Weak convergence rates for Euler-type approximations of semilinear stochastic evolution equations with nonlinear diffusion coefficients

Abstract: Strong convergence rates for time-discrete numerical approximations of semilinear stochastic evolution equations (SEEs) with smooth and regular nonlinearities are well understood in the literature. Weak convergence rates for time-discrete numerical approximations of such SEEs have been investigated since about 12 years and are far away from being well understood: roughly speaking, no essentially sharp weak convergence rates are known for time-discrete numerical approximations of parabolic SEEs with nonlinear diffusion coefficient functions; see Remark 2.3 in [A. Debussche, Weak approximation of stochastic partial differential equations: the nonlinear case, Math. Comp. 80 (2011), no. 273, 89-117] for details.
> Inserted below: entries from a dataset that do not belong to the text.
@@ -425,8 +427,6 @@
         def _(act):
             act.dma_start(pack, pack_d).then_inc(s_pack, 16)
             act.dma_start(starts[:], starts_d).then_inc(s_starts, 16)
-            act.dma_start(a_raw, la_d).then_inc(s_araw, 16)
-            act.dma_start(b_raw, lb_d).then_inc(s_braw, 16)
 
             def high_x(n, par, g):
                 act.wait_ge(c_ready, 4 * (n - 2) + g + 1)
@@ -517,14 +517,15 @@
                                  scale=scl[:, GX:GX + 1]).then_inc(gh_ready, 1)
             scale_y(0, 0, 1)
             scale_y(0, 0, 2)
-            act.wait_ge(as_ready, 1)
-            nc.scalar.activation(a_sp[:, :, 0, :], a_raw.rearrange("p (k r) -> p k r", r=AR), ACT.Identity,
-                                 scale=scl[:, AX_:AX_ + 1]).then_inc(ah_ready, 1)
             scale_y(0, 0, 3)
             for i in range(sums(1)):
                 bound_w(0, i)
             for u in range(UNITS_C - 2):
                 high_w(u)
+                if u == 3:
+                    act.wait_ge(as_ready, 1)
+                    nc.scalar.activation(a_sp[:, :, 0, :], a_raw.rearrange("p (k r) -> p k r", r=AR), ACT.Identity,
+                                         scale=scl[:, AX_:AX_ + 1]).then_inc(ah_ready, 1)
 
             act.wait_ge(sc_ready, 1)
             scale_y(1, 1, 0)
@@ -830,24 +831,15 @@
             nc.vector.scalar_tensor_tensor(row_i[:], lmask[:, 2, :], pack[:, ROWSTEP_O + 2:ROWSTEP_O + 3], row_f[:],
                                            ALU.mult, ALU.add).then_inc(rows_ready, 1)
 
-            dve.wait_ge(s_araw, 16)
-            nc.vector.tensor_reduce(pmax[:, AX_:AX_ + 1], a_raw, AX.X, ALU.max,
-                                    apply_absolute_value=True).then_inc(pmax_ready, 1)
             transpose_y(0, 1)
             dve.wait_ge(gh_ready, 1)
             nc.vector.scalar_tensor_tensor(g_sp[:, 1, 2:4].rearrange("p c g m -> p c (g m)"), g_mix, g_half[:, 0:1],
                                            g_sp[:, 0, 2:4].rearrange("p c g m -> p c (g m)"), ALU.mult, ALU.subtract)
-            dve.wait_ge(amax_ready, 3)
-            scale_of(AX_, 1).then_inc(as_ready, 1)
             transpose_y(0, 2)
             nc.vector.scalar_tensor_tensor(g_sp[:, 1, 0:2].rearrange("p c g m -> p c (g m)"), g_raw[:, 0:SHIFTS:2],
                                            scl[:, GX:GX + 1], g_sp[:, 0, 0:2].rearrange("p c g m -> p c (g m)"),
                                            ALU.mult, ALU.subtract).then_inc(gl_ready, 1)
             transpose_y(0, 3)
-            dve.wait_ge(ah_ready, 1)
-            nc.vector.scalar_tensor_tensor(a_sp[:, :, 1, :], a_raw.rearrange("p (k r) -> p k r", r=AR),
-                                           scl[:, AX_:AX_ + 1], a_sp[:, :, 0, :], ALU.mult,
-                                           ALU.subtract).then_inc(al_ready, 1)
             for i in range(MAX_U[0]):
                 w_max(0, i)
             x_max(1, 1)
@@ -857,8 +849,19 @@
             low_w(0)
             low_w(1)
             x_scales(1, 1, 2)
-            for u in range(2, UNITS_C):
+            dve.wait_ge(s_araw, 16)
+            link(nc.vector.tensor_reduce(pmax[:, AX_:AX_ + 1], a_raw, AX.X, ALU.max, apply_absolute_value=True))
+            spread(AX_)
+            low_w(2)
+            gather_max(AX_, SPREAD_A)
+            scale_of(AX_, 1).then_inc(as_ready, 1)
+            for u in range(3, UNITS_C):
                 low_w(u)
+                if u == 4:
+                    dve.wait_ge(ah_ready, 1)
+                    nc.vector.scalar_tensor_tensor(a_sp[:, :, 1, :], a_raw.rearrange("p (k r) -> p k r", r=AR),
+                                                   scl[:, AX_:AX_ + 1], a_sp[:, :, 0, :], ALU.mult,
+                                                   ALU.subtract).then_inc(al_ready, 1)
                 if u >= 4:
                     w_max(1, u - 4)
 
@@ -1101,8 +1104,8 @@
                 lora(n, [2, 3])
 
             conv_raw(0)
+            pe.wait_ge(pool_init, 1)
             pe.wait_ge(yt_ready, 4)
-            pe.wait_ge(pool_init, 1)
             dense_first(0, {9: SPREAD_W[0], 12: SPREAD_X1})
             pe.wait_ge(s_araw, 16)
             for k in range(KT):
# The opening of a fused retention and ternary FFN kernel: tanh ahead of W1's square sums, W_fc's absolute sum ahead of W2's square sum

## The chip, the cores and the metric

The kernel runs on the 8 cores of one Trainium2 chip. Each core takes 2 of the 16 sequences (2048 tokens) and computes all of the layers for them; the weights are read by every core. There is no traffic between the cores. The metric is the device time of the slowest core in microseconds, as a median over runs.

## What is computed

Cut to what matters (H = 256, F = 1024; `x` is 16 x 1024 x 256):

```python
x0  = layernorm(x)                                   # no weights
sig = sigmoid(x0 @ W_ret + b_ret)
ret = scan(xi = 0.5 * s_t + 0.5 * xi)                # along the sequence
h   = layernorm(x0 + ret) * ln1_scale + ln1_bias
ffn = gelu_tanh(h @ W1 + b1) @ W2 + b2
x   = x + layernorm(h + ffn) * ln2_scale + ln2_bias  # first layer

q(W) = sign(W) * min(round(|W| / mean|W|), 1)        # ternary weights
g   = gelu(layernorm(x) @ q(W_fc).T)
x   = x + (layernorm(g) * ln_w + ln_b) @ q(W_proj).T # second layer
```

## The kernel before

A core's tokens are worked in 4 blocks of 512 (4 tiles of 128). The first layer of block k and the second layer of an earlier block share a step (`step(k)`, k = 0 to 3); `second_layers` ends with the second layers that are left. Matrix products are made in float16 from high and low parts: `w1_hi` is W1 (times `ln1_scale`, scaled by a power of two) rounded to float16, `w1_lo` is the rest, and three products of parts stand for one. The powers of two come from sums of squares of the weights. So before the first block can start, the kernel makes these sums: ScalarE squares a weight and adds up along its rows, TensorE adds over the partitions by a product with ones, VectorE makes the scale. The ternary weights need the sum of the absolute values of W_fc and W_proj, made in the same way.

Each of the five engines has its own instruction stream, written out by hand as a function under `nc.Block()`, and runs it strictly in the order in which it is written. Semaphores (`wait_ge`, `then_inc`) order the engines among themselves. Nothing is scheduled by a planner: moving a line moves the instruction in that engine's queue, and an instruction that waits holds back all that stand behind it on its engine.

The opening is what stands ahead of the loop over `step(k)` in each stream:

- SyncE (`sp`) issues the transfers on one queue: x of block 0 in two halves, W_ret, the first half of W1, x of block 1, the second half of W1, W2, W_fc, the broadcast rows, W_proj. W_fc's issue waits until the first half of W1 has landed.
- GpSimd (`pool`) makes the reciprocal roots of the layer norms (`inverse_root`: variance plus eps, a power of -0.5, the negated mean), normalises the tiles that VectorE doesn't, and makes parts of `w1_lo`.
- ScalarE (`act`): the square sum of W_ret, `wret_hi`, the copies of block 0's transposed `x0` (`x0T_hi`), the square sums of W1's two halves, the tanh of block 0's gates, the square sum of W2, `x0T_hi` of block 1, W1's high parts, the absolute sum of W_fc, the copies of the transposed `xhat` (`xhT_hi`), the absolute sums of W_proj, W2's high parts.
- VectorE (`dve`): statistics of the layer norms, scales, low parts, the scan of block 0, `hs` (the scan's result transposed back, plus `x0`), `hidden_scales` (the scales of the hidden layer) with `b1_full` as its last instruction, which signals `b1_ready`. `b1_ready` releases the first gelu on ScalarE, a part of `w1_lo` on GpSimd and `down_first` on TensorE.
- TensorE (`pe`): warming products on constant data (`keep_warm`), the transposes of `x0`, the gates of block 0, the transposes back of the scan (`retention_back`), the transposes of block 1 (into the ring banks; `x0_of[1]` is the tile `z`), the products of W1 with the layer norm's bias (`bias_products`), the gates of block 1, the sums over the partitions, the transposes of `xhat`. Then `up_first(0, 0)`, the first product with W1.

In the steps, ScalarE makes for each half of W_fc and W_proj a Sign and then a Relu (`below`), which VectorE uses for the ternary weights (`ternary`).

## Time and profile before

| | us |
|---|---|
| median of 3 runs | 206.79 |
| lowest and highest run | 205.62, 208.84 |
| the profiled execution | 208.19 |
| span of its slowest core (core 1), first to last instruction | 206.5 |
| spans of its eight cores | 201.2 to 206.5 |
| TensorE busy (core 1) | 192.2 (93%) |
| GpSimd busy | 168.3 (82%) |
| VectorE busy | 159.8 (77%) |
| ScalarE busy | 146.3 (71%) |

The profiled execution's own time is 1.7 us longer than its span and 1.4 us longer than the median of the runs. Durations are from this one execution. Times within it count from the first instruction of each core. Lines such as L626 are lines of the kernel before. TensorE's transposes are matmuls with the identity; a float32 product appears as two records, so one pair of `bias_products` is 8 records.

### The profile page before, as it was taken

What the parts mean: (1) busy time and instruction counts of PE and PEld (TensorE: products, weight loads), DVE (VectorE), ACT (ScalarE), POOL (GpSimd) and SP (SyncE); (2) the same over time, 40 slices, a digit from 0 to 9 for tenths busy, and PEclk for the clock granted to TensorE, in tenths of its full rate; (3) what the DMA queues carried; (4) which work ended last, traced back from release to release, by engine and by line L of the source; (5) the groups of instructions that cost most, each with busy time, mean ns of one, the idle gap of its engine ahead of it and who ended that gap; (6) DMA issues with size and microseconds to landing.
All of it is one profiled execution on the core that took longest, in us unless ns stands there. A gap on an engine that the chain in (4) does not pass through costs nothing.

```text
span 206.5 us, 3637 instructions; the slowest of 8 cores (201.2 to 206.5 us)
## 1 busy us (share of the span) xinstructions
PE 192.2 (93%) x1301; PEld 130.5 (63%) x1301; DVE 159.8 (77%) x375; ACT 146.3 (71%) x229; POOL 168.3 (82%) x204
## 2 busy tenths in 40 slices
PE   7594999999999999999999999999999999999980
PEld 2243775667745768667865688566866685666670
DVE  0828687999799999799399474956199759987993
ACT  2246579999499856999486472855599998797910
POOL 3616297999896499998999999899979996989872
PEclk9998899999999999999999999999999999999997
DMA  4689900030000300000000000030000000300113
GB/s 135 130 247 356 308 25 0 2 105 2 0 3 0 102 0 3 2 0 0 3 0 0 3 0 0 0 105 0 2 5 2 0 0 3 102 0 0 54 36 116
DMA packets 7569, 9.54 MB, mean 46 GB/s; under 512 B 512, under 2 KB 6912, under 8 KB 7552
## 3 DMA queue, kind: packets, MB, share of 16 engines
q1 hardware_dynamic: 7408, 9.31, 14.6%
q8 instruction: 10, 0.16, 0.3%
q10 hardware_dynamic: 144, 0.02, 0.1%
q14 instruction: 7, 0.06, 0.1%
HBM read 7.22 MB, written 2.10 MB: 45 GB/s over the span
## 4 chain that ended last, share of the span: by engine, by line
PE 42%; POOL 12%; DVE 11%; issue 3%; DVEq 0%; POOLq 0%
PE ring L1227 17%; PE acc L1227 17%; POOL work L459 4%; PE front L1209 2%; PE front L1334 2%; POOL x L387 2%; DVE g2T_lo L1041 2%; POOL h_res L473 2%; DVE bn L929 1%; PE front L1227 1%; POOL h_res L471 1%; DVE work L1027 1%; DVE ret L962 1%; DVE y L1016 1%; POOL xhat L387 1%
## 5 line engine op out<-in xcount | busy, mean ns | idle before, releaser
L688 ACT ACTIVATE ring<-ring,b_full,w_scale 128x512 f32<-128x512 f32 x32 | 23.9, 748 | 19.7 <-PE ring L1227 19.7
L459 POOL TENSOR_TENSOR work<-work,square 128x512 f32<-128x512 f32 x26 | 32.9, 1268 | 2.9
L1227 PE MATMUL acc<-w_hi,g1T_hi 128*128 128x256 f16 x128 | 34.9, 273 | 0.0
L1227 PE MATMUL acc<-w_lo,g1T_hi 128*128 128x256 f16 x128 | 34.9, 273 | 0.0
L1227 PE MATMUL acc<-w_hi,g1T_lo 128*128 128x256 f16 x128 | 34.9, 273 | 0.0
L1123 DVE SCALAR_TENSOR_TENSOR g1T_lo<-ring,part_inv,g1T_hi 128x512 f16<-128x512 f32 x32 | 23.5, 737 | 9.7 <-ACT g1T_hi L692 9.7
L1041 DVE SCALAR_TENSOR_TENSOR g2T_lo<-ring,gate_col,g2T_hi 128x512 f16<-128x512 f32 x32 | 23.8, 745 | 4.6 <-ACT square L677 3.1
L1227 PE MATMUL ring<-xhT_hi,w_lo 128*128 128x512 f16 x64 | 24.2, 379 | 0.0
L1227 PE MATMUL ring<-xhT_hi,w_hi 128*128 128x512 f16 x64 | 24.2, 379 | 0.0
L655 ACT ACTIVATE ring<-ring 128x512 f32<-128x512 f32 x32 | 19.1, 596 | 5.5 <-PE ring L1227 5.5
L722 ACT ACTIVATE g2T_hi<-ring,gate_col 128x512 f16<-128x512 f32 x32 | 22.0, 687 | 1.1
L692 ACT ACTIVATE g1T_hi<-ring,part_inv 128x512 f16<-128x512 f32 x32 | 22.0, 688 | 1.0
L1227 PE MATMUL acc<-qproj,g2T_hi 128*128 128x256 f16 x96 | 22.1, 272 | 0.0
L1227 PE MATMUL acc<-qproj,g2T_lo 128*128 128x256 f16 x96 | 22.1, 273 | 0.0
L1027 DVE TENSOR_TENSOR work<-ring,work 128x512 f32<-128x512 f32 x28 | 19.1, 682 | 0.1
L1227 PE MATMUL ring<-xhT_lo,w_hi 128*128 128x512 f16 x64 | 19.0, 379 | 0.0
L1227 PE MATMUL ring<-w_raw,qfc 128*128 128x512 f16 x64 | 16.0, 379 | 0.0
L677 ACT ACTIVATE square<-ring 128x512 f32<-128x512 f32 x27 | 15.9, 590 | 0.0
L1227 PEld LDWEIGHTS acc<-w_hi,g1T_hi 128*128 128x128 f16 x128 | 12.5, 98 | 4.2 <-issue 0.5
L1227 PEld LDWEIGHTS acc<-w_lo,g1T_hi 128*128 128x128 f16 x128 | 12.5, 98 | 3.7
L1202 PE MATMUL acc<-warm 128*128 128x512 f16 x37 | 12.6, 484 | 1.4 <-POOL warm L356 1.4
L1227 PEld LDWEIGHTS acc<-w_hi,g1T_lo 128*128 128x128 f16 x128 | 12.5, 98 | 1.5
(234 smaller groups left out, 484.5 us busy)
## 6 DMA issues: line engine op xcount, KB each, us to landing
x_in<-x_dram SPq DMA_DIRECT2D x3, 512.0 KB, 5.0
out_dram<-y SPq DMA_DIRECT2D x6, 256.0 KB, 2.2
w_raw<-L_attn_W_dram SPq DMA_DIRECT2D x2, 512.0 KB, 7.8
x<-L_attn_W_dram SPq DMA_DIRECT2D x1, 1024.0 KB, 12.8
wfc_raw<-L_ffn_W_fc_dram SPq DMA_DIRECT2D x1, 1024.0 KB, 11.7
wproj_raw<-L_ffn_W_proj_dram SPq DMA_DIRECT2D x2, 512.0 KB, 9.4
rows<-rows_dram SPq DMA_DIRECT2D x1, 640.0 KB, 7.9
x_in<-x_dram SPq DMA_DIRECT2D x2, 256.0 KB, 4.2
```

In the recent article [D. Conus, A. Jentzen & R. Kurniawan, Weak convergence rates of spectral Galerkin approximations for SPDEs with nonlinear diffusion coefficients, arXiv:1408.1108] the weak convergence problem emerged from Debussche's article has been solved in the case of spatial spectral Galerkin approximations for semilinear SEEs with nonlinear diffusion coefficient functions. In this article we overcome the problem emerged from Debussche's article in the case of a class of time-discrete Euler-type approximation methods (including exponential and linear-implicit Euler approximations as special cases) and, in particular, we establish essentially sharp weak convergence rates for linear-implicit Euler approximations of semilinear SEEs with nonlinear diffusion coefficient functions. Key ingredients of our approach are applications of a mild It^o type formula and the use of suitable semilinear integrated counterparts of the time-discrete numerical approximation processes.